Dr. Adler: Sie sagen, sie nehmen in Ihrem Geschäfte lauter ge­lernte Lehrmädchen aus? Exp. Nr. 21: Tüchtige bekommt man nicht so leicht. Es wird immer inserirt:Tüchtige Kräfte werden aufgenommen".

Dr. Adler: Wie lange haben die gelernt, wenn sie zu Ihnen kommen? Exp. Nr. 21: Vier Jahre, wenn Sie die Kost haben, und

Dr. Adler: Ist das so schwer zu lernen? Exp. Nr. 21: Die müssen länger lernen, damit sie das abzahlen.

Dr. Adler: Die meisten bleiben also beim schlechten Lohn? Exp. Nr. 21: Wo viele Arbeiterinnen sind, werden die Mädel nie so aus­gebildet wie in kleineren Betrieben.

Dr. Adler: Kommt es vor, daß Mädchen sechs Jahre in einem Betriebe sind und nur fl. 5 bekommen? Exp. dir. 21: O ja, das ist aber ihre Schuld.

Vorsitzende: Wie war die Wohnung, wo Sie waren, und die Schlafstätte? Exp. Nr. 21: Es wurden sechs Sessel zusammengestellt und ein Strohsack daraufgelegt, und dort haben wir geschlafen.

Vorsitzende: Nur Lehrmädchen oder auch Arbeiterinnen? Exp. Nr. 21: Auch Arbeiterinnen. Es waren zwei Betten, wo Alles hinein­gekommen ist. Es waren vielleicht drei oder vier Arbeiterinnen im Hause und etwa acht Lehrmädchen. Wir sind je zwei zusammengewesen, und das Bettgewand ist in zwei Betten hineingekommen. In anderen Betrieben ist mir das nicht vorgekommen.
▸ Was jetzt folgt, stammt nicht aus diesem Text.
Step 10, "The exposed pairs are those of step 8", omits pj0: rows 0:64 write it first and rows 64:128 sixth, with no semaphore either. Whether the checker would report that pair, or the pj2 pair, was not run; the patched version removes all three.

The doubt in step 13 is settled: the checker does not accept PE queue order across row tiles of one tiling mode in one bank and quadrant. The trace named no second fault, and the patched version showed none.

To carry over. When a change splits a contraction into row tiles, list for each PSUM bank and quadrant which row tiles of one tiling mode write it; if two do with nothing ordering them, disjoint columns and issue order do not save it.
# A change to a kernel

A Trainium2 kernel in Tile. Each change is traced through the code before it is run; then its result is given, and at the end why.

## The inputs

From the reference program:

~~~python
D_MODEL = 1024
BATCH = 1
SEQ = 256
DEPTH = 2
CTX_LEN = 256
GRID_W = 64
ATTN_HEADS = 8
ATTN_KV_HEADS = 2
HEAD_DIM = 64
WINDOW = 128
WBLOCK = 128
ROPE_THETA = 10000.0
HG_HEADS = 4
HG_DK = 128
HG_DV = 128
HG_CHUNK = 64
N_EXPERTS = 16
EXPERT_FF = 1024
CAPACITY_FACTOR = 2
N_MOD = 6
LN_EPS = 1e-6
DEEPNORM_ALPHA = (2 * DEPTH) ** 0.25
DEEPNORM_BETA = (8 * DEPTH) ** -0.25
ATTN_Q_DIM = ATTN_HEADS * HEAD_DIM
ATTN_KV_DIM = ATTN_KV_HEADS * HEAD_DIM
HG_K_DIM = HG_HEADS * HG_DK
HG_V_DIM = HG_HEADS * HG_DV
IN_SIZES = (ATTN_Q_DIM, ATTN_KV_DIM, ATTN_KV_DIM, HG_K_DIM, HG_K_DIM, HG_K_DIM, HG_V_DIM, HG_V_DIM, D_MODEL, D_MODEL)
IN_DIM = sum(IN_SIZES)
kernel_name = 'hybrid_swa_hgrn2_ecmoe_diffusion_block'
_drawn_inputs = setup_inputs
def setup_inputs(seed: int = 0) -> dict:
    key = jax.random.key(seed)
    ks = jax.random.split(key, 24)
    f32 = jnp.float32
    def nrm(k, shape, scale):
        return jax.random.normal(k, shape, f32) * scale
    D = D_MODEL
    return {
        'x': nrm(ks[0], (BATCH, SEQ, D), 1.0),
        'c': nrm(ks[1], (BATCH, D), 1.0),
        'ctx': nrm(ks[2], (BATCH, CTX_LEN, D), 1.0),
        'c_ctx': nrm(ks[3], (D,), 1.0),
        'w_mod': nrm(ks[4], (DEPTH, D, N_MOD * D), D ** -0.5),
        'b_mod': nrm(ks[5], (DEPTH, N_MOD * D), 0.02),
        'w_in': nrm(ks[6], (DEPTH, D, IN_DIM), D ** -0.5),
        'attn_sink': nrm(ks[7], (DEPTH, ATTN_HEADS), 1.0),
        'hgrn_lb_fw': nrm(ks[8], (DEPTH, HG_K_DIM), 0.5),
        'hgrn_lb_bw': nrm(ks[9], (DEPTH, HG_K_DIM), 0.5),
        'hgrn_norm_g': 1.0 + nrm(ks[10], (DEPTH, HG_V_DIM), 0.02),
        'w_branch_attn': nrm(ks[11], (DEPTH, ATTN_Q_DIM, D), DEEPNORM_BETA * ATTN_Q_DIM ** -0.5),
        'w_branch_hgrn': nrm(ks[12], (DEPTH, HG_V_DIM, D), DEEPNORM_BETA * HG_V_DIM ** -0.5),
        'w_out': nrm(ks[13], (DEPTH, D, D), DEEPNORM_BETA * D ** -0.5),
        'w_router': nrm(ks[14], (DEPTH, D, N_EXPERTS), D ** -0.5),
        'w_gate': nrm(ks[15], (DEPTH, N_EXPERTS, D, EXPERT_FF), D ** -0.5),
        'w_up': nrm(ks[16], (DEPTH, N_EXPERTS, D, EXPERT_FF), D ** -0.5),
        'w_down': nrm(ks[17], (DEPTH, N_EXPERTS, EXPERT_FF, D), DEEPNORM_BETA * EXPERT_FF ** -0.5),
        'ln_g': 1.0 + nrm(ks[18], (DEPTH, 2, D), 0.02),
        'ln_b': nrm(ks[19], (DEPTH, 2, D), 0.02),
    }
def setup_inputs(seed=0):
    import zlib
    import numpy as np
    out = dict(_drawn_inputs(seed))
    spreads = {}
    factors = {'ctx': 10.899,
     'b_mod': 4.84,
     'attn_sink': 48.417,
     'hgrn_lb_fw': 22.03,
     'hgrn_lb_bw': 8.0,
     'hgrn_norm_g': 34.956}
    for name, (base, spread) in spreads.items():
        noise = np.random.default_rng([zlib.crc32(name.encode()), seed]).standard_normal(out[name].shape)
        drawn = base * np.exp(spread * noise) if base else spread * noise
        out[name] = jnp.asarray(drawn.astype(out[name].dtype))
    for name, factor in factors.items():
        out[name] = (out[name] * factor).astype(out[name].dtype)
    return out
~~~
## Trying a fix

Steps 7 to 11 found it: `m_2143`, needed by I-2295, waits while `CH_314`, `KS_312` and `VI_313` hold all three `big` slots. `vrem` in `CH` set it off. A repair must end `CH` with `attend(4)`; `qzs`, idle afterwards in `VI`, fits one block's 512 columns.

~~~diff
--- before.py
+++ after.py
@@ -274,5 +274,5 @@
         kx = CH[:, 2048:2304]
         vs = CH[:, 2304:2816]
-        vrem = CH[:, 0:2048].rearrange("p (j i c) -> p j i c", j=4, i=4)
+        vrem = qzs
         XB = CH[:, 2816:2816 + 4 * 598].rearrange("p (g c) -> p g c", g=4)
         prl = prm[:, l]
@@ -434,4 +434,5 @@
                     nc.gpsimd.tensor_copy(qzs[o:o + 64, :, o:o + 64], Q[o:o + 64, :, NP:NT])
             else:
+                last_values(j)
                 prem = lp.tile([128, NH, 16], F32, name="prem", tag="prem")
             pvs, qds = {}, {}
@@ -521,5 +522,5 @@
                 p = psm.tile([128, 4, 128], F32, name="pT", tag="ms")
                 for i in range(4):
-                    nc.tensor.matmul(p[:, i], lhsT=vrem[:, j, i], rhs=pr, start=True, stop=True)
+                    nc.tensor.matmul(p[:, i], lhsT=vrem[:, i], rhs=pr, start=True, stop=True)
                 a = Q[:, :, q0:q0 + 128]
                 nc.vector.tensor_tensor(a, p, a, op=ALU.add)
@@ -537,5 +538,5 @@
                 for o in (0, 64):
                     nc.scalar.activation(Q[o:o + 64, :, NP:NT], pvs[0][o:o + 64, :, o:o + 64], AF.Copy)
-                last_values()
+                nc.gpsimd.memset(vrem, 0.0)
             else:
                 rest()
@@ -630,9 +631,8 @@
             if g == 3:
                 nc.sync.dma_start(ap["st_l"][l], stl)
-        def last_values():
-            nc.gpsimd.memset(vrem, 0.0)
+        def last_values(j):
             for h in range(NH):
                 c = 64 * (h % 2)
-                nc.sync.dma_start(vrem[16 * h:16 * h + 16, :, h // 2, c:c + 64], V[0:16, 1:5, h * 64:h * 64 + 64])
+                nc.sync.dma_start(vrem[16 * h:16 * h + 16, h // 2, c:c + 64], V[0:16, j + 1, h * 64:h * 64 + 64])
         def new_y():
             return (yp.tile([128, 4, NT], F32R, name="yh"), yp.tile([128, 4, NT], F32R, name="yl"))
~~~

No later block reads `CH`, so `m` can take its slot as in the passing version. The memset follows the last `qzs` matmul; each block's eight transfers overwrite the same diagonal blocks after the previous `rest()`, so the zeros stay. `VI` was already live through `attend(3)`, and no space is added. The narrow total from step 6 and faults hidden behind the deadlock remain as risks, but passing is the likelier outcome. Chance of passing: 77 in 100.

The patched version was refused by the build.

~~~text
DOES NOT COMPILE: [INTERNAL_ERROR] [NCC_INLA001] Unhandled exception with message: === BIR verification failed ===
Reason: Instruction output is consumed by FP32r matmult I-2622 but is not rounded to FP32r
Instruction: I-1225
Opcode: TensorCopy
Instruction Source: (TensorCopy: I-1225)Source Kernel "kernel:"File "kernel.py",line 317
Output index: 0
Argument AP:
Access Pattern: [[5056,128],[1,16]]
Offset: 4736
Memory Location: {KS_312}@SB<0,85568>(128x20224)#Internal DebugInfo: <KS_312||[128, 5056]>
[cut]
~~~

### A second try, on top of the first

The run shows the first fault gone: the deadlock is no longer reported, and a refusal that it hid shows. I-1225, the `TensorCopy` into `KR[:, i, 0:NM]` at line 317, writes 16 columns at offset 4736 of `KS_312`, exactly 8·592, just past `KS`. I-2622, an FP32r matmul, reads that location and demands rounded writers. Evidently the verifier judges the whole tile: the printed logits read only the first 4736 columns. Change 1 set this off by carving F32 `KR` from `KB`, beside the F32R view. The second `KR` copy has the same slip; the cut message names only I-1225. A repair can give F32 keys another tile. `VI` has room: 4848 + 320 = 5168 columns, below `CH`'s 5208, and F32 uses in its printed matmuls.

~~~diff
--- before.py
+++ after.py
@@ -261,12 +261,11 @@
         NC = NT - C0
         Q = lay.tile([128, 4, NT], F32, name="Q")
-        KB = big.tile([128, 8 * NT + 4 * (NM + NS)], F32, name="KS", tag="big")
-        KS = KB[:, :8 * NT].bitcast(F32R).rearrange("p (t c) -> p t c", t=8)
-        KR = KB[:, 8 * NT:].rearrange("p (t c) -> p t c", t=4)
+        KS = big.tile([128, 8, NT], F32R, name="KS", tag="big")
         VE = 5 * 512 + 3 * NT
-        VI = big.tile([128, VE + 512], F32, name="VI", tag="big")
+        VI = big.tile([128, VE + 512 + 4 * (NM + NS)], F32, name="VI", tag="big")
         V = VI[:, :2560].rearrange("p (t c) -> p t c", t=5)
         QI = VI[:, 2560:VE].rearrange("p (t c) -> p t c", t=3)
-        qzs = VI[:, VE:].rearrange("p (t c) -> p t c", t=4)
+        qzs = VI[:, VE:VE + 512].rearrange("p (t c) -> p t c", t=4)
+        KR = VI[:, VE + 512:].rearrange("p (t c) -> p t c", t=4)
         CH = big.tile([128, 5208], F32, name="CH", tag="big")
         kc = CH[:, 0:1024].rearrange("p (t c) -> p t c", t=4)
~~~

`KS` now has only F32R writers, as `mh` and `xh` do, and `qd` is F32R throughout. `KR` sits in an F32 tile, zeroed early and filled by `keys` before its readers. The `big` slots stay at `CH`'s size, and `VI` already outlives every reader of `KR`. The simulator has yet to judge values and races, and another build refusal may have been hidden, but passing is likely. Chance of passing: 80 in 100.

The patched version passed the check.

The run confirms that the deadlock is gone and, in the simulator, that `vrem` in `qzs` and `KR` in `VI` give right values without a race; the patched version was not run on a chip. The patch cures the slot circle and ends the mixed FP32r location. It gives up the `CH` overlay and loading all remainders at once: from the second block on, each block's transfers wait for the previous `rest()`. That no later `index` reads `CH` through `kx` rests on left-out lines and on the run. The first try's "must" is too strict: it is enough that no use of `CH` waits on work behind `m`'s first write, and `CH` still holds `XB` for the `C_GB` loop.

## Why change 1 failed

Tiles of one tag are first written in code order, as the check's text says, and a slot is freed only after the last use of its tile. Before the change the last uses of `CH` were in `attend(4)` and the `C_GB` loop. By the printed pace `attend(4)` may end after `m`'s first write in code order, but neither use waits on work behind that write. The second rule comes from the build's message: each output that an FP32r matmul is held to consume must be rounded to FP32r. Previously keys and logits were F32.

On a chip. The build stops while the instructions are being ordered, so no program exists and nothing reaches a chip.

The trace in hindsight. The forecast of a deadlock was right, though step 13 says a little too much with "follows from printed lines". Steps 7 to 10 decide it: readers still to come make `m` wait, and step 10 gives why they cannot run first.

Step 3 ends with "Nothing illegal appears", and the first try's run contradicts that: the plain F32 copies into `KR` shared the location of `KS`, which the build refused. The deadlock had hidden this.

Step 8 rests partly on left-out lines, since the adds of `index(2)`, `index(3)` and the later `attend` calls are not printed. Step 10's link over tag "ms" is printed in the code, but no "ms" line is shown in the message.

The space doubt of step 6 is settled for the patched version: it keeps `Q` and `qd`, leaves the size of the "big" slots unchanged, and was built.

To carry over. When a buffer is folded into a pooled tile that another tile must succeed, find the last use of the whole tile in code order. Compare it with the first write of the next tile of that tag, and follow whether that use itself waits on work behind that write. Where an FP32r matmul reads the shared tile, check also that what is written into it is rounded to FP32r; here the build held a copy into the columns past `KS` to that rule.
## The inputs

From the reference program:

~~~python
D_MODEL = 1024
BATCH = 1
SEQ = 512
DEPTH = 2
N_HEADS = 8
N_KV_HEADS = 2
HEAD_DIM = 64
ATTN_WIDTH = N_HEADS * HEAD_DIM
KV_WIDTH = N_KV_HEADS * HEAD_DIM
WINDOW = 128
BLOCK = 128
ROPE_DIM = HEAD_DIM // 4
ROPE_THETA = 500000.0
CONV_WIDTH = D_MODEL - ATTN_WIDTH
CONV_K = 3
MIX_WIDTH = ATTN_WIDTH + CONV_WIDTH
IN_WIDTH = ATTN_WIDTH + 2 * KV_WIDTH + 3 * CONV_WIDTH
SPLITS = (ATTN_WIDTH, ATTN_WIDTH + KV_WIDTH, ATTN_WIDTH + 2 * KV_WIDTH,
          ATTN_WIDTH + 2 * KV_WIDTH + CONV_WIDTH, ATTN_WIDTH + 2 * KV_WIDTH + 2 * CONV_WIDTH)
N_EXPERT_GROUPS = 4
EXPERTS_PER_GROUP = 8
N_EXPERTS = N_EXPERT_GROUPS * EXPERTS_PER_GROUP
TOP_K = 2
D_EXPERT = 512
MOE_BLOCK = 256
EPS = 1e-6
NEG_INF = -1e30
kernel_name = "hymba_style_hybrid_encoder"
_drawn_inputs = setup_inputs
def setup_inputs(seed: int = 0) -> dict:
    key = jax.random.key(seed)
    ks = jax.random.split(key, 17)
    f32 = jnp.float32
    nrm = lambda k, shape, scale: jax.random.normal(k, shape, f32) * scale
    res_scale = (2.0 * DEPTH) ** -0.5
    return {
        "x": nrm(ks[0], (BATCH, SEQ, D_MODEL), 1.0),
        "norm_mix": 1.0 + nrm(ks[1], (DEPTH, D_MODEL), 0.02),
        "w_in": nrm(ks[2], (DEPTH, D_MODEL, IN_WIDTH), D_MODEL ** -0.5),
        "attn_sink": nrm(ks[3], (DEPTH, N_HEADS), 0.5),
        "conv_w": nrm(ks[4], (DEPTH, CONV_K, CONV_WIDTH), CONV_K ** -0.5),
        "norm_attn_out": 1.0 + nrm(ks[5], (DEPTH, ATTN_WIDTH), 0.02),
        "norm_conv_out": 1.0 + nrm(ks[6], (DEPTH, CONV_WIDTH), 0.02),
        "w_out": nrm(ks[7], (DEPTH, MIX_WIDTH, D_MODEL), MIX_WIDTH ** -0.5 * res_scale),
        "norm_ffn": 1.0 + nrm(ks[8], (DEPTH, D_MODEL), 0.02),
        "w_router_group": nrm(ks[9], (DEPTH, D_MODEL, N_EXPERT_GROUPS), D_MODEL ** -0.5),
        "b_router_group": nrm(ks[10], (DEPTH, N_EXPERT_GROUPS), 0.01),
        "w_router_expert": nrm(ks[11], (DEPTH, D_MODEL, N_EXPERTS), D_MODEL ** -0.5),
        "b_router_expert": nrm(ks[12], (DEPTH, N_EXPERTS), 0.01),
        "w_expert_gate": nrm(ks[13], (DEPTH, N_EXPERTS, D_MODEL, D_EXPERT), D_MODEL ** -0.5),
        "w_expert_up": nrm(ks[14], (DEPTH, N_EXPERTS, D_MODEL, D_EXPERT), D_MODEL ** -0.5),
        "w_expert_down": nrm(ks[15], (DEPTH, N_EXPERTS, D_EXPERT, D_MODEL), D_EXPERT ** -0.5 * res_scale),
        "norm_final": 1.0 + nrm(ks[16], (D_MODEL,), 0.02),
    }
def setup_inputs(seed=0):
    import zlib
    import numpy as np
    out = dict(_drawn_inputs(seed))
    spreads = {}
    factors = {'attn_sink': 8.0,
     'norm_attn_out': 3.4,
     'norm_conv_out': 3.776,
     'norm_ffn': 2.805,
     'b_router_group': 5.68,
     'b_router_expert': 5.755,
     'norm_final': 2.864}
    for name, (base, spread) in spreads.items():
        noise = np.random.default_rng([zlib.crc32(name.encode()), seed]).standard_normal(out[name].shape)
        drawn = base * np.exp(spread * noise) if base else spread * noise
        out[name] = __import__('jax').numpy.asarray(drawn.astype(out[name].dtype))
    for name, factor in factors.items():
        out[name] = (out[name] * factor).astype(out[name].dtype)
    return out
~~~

In Ober-St. Veit habe ich ein eigenes Zimmer gehabt, aber dort war ich ganz allein. Wo sonst Lehrmädchen in der Wohnung sind, ist es überall schlecht. Sie schlafen in einem Zimmer, und zwar im Arbeitszimmer.

Vorsitzende: Wie war sonst das Local? Exp. Nr. 21: Bei Tag und beim Auskehren ist gelüftet worden.

Vorsitzende: Wie war die Kost? Exp. Nr. 21: Möglichst schlecht; Suppe, Fleisch und Gemüse täglich. Fleisch war sehr wenig, dafür ein großer Kessel voll Suppe. Es wurde Jeder von uns gesagt, daß ihre Kost täglich fl. 2 kostet. Wir waren Kinder und haben das natürlich nicht verstanden. In der Früh haben wir Kaffee mit einer Semmel gehabt. Wenn aber etwas zerbrochen worden ist, so haben wir lange Zeit keine Semmel bekommen, oft ein halbes Jahr lang, so daß das Zerbrochene zehnmal ersetzt worden ist. Um 10 Uhr haben wir ein Brot bekommen. Das hat die Frau uns vorgeschnitten. Es war aber genug. Nachmittag wieder Kaffee und, wenn wir nicht in der Strafe waren, eine Semmel. Abends ein Brot und 4 oder 5 kr. Wir haben bis 12, 1 und 2 Uhr arbeiten müssen. Die Räume waren überall hell. Das ist ja für die Frau znm Vortheil gewesen, denn bei der Arbeit ist Licht die Hauptsache. Wir haben in der Küche gegessen. Die meisten Arbeiterinnen waren ledig. Wir haben eine Krankenversicherung, wir bekommen aber von ihr nichts. Manche müssen ihre Eltern unterstützen, das kommt sogar meistens vor. Sie zahlen den Eltern so, wie sie fremden Leuten zahlen würden. Wir haben auch eine Witwe gehabt, die ihre Kinder erhalten mußte.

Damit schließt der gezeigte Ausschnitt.